When did blues emerge? We have all heard variations on a mythic answer:
The blues been here since time began
Since the first lyin' woman met the first cheatin' man.
Which is indisputably true, if we are talking about heartache rather than music. People have always had the blues, and as far as we know they have always sung about it. This is the source of Spanish flamenco, of Cape Verdean morna, and of country and western, all styles notable for lamenting lost and martyred love. However, if we are talking not about a universal emotion, but about the music filed in record stores as "blues," matters become both more prosaic and more complicated.
Before going into the history of blues music, we first have to confront the fact that the term has been used for a lot of different styles over the years. Like all genre names, "blues" has always been, first and foremost, a marketing term. When the market is hot, the word gets tacked onto plenty of songs that fit no musical definition of the form. When it gets cold, even the most straightforward twelve-bar blues may get classified as folk, jazz, rock, or funk. I am not going to enter the meaningless debate over what is or is not blues -- I have no problem with people using whatever definition they like, as long as they grant that it is not the only one. It is worth taking a moment, though, to look at a few common definitions and provide an idea of what the word means to me.
The simplest and clearest definition of blues is the one used by musicians, as when they say, "Let's play a blues." This is a certain sequence of chords, commonly known as the twelve-bar blues, and there have been literally thousands of songs composed in this pattern. All such songs are technically "blues," though they have been played by ragtime orchestras, jazz bands, pop and rock groups, and have formed the bedrock for artists as different as Ma Rainey, Count Basie, Elvis Presley, James Brown, and Mose Allison.

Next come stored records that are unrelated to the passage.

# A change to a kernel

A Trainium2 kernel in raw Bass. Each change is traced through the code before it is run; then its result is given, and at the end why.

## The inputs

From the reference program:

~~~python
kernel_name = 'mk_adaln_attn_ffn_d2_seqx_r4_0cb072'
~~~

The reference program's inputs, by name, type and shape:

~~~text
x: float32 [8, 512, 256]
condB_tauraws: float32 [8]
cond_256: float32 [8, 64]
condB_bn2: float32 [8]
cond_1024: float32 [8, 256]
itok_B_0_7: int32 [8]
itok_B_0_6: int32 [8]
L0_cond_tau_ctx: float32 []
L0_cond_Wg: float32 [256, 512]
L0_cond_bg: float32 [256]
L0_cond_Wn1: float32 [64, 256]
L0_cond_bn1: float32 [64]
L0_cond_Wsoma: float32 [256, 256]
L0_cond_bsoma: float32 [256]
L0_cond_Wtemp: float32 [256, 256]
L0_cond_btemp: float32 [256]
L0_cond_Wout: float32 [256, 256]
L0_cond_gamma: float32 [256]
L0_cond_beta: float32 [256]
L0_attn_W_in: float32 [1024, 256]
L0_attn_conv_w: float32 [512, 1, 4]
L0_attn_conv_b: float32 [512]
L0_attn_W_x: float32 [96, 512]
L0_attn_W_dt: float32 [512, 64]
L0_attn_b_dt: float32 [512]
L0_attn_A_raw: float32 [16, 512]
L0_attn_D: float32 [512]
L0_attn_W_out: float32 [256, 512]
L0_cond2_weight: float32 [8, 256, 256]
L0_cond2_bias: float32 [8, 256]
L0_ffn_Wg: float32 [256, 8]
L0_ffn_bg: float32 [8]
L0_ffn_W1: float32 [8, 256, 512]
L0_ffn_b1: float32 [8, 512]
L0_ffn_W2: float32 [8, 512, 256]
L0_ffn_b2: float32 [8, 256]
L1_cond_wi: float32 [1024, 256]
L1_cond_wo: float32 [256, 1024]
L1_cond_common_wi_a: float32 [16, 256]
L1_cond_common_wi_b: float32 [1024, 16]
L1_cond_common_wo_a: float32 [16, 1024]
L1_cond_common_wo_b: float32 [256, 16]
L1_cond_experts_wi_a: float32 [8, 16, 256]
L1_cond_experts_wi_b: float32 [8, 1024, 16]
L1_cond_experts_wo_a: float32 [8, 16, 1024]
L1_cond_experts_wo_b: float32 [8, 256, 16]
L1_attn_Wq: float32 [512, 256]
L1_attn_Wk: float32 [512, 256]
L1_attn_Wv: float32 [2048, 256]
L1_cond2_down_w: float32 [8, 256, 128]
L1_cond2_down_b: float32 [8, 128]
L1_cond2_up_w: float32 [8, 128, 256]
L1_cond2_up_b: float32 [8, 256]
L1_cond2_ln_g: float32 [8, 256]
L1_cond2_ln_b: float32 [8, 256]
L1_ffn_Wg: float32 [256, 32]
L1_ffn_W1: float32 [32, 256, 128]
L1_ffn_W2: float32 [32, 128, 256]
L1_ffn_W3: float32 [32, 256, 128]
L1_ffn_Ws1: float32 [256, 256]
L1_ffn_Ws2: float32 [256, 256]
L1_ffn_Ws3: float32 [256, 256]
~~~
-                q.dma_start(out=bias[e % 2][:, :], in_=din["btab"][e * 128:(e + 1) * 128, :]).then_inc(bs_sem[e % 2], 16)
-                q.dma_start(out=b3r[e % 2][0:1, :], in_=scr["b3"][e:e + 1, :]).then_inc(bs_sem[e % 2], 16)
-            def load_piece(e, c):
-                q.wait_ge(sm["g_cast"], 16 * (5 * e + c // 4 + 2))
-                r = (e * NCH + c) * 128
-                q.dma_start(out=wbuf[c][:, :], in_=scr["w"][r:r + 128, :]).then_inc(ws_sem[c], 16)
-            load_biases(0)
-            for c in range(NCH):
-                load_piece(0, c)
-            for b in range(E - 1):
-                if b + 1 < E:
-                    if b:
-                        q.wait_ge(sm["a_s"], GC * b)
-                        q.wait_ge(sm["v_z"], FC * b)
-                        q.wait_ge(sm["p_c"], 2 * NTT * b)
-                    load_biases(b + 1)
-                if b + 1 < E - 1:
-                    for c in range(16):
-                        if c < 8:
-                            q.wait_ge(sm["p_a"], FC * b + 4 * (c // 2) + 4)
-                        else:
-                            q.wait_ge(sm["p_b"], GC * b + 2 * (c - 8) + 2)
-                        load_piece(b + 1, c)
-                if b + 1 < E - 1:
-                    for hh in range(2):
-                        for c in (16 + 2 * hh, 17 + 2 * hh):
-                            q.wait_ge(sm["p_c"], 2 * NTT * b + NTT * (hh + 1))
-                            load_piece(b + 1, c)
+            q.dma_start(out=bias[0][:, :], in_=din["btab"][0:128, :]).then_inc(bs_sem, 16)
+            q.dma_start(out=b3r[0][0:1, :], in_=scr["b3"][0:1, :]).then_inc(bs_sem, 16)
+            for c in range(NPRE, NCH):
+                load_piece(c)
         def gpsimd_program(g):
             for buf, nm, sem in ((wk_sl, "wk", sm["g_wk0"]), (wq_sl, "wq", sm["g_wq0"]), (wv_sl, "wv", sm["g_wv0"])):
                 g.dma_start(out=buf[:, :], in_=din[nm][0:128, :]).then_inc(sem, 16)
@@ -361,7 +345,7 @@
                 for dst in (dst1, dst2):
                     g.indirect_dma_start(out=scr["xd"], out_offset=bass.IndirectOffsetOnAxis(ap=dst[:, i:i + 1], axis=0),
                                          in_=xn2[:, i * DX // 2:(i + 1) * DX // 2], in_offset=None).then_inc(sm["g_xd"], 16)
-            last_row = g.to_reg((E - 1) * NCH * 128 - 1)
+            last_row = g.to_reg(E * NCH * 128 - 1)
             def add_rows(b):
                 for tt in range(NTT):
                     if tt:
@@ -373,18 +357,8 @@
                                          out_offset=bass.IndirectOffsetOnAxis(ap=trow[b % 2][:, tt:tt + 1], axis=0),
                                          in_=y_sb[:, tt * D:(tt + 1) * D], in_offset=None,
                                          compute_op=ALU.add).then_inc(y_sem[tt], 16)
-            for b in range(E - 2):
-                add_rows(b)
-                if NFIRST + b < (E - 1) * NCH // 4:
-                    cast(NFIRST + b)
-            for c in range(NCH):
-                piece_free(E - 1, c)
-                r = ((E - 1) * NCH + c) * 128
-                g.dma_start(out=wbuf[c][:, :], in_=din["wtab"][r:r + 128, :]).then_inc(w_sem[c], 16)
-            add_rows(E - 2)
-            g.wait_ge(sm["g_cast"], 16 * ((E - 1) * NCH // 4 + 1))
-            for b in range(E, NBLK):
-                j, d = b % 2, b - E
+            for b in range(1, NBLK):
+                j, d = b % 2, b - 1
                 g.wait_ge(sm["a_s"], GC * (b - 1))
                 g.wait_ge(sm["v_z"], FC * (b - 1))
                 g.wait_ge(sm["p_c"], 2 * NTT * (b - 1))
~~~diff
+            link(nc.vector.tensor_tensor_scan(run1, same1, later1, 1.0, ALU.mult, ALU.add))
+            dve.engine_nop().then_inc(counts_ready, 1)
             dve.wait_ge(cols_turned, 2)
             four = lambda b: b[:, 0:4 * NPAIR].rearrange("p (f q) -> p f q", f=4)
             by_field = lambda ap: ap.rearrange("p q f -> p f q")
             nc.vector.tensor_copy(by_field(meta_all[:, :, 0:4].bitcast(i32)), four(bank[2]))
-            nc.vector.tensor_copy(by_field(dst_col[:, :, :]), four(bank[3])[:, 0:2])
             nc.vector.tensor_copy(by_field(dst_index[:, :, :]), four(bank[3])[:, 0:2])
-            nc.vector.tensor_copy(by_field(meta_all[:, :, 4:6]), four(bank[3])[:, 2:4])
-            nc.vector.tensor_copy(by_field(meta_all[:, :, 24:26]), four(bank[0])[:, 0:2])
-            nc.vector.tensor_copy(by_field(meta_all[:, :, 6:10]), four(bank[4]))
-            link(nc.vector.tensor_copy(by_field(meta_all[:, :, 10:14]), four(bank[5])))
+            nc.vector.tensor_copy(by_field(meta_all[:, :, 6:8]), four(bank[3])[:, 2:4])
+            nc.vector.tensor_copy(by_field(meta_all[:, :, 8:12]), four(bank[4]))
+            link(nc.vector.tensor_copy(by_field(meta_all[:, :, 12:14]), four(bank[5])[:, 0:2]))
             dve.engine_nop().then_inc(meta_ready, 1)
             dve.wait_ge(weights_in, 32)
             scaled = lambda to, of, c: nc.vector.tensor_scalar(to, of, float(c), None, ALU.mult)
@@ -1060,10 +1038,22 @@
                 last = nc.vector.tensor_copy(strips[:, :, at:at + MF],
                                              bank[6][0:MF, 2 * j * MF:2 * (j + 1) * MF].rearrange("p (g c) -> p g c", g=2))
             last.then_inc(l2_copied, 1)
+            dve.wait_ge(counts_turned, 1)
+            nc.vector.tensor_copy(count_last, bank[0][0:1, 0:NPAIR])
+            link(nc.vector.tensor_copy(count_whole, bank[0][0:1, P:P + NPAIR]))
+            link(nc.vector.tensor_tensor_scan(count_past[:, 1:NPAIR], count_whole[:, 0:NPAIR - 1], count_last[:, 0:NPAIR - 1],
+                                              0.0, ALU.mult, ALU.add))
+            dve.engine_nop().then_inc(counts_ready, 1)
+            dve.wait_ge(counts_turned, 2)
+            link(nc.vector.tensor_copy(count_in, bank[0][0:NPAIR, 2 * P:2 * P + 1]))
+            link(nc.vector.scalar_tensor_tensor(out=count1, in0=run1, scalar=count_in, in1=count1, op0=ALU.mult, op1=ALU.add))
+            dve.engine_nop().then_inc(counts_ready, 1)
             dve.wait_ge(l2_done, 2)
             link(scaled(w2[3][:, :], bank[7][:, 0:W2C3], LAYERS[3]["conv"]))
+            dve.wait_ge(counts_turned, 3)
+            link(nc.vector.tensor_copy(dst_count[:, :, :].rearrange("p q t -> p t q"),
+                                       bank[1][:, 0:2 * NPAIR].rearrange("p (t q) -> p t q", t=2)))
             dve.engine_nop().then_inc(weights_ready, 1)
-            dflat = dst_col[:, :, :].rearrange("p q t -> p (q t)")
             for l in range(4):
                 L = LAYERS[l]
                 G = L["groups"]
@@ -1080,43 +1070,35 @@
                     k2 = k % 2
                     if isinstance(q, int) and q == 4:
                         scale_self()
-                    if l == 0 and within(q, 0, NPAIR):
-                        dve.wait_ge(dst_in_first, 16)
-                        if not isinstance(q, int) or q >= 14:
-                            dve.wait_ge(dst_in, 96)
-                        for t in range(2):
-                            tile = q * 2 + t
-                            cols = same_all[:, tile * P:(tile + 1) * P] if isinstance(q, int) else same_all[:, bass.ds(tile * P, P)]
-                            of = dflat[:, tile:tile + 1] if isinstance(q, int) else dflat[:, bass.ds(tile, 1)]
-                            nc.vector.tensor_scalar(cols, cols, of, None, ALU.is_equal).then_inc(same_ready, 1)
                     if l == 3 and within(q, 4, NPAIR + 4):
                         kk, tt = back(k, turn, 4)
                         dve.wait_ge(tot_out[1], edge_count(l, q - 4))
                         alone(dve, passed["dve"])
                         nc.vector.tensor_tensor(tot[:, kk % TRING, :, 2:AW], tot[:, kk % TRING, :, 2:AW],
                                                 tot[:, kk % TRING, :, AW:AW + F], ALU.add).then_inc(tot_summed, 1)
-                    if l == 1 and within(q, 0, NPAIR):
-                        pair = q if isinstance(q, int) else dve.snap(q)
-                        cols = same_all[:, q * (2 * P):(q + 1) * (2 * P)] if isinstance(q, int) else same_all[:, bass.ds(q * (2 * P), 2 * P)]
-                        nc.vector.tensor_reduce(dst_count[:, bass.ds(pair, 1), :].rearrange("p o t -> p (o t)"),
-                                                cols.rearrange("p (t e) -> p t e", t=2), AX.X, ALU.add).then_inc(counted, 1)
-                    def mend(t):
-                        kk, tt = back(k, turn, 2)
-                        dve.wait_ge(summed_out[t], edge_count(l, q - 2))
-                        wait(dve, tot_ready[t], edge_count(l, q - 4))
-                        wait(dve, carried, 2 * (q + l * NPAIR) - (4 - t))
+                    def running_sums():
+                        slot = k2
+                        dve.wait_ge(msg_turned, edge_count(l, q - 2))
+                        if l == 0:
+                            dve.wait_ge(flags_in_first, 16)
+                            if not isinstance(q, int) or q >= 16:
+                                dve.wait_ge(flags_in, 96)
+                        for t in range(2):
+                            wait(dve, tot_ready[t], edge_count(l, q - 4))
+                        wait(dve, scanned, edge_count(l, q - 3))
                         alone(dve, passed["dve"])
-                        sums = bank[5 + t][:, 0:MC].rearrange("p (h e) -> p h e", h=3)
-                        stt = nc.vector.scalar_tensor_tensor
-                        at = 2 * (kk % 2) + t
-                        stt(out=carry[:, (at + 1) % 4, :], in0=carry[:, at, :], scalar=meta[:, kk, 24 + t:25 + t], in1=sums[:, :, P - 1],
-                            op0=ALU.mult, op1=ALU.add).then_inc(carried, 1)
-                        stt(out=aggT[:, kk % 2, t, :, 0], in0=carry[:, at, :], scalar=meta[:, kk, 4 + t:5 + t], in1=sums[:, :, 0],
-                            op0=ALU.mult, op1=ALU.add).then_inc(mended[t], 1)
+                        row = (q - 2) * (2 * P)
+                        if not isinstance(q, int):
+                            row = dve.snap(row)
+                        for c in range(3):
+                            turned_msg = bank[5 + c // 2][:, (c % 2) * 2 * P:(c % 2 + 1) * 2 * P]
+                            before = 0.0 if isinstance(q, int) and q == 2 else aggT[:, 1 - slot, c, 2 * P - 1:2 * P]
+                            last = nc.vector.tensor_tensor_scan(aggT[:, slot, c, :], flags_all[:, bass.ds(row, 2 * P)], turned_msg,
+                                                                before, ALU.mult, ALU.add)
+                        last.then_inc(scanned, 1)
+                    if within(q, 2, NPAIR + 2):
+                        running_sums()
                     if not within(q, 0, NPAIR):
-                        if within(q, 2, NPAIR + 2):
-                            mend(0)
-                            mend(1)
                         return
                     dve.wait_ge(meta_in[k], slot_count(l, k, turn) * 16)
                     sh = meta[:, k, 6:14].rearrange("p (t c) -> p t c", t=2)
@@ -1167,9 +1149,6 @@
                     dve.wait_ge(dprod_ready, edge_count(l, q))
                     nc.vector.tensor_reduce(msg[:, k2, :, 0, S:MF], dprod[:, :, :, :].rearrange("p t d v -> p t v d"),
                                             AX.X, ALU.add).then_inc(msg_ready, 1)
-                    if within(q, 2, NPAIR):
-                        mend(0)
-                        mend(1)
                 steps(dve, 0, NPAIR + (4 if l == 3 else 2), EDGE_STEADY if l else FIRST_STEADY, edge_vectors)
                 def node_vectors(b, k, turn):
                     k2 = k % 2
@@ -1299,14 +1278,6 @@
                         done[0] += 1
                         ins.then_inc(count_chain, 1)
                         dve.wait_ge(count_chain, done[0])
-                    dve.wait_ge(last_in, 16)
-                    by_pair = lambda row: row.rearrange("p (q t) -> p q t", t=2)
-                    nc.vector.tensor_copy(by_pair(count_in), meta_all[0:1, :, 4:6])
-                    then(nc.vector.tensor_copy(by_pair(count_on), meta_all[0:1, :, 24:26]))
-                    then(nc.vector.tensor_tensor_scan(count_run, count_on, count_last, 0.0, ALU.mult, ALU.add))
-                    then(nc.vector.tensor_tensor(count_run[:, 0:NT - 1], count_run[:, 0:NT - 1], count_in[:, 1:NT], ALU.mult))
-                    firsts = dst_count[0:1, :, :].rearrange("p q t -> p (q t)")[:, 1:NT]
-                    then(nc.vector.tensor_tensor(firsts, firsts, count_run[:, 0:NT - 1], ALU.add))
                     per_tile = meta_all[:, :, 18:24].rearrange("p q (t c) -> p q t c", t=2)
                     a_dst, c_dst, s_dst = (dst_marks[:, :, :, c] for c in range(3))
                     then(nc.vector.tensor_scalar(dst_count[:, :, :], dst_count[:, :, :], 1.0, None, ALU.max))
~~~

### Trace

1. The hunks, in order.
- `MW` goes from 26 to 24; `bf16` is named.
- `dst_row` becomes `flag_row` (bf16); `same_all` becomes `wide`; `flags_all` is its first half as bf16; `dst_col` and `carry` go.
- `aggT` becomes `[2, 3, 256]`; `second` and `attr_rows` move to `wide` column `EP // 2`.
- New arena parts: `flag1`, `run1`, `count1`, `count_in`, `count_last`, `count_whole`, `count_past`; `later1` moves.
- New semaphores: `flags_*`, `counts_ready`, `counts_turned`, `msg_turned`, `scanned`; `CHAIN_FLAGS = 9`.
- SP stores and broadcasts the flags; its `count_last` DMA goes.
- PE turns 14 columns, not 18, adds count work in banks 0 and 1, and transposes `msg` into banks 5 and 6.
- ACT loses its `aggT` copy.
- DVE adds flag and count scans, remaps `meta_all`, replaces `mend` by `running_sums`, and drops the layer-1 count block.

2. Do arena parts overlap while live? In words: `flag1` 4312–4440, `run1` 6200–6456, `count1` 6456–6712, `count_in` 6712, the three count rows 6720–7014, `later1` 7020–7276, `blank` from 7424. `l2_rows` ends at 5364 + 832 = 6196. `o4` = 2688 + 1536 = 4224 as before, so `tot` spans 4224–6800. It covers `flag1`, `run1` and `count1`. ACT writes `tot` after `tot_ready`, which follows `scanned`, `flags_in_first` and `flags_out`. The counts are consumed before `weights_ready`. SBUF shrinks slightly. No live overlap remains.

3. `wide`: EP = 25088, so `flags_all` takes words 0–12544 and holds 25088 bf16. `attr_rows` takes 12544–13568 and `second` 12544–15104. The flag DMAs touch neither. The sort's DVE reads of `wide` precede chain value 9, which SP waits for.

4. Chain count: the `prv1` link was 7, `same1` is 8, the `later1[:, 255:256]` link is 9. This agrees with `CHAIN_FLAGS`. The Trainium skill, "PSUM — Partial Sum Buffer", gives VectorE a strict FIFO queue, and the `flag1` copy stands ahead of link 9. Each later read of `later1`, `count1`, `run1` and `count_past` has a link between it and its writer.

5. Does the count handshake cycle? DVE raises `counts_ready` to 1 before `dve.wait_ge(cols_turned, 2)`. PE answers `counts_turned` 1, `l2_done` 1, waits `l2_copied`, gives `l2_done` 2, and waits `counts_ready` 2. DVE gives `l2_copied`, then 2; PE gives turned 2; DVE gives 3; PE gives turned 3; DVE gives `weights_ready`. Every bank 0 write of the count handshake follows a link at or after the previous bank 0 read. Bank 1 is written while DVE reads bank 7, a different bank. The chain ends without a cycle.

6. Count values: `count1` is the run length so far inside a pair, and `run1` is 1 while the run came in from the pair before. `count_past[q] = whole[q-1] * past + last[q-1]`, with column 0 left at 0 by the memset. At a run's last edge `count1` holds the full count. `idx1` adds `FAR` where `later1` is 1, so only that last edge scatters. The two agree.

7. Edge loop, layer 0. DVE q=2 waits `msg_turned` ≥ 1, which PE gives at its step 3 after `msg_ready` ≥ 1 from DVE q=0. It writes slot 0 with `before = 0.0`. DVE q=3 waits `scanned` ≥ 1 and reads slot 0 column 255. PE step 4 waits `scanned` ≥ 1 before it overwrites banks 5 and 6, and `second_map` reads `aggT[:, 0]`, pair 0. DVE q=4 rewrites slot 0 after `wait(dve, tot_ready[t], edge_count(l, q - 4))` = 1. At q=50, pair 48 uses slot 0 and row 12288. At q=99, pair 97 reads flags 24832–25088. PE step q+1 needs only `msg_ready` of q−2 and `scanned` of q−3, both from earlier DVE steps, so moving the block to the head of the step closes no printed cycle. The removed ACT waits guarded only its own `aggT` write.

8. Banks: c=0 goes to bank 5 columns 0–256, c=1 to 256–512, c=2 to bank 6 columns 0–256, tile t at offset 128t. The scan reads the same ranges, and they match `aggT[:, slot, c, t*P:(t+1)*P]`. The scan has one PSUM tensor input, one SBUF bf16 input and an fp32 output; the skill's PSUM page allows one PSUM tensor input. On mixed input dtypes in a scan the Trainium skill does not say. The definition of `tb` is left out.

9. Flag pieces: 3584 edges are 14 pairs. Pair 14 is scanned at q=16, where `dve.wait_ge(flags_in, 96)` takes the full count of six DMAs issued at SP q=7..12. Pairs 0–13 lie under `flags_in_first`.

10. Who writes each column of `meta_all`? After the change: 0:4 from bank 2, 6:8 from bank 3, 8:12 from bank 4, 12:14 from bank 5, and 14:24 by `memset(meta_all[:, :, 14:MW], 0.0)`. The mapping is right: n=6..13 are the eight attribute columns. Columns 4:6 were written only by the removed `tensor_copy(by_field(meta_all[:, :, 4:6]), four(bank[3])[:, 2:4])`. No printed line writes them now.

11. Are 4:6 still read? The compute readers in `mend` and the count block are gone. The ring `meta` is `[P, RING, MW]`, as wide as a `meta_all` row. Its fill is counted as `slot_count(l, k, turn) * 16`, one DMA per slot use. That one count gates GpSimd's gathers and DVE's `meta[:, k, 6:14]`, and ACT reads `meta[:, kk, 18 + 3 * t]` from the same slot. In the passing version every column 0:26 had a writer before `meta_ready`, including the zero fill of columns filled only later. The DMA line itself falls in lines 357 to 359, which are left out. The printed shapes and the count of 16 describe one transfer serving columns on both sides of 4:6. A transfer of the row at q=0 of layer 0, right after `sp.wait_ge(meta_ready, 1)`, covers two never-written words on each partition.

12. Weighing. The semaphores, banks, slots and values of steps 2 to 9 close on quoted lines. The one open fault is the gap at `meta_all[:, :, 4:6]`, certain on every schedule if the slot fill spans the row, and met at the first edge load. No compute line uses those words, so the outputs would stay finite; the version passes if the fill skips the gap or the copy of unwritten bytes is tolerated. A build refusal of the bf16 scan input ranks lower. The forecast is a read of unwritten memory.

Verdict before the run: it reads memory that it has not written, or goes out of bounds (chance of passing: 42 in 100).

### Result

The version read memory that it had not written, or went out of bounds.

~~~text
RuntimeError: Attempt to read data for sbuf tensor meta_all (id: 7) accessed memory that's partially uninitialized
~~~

While this definition has the virtue of simplicity, a lot of music that is generally considered to be blues does not fit the twelve-bar framework. Much of Bessie Smith's and B. B. King's work, for example, is set to more varied and complex chord changes. As a result, folklorists and musicologists often say that the standard blues form can have twelve, eight or sixteen bars, or various other variations, and that the most important thing is a certain tonal feel created by the use of "blue notes" (in technical terms, the flatted third and seventh notes of the major scale). Such notes are common in many earlier African and African-American styles, as well as in quite a few other musics around the world, and they are usually described by Europeans and Euro-Americans as having a mournful, lonesome, minor-key sound.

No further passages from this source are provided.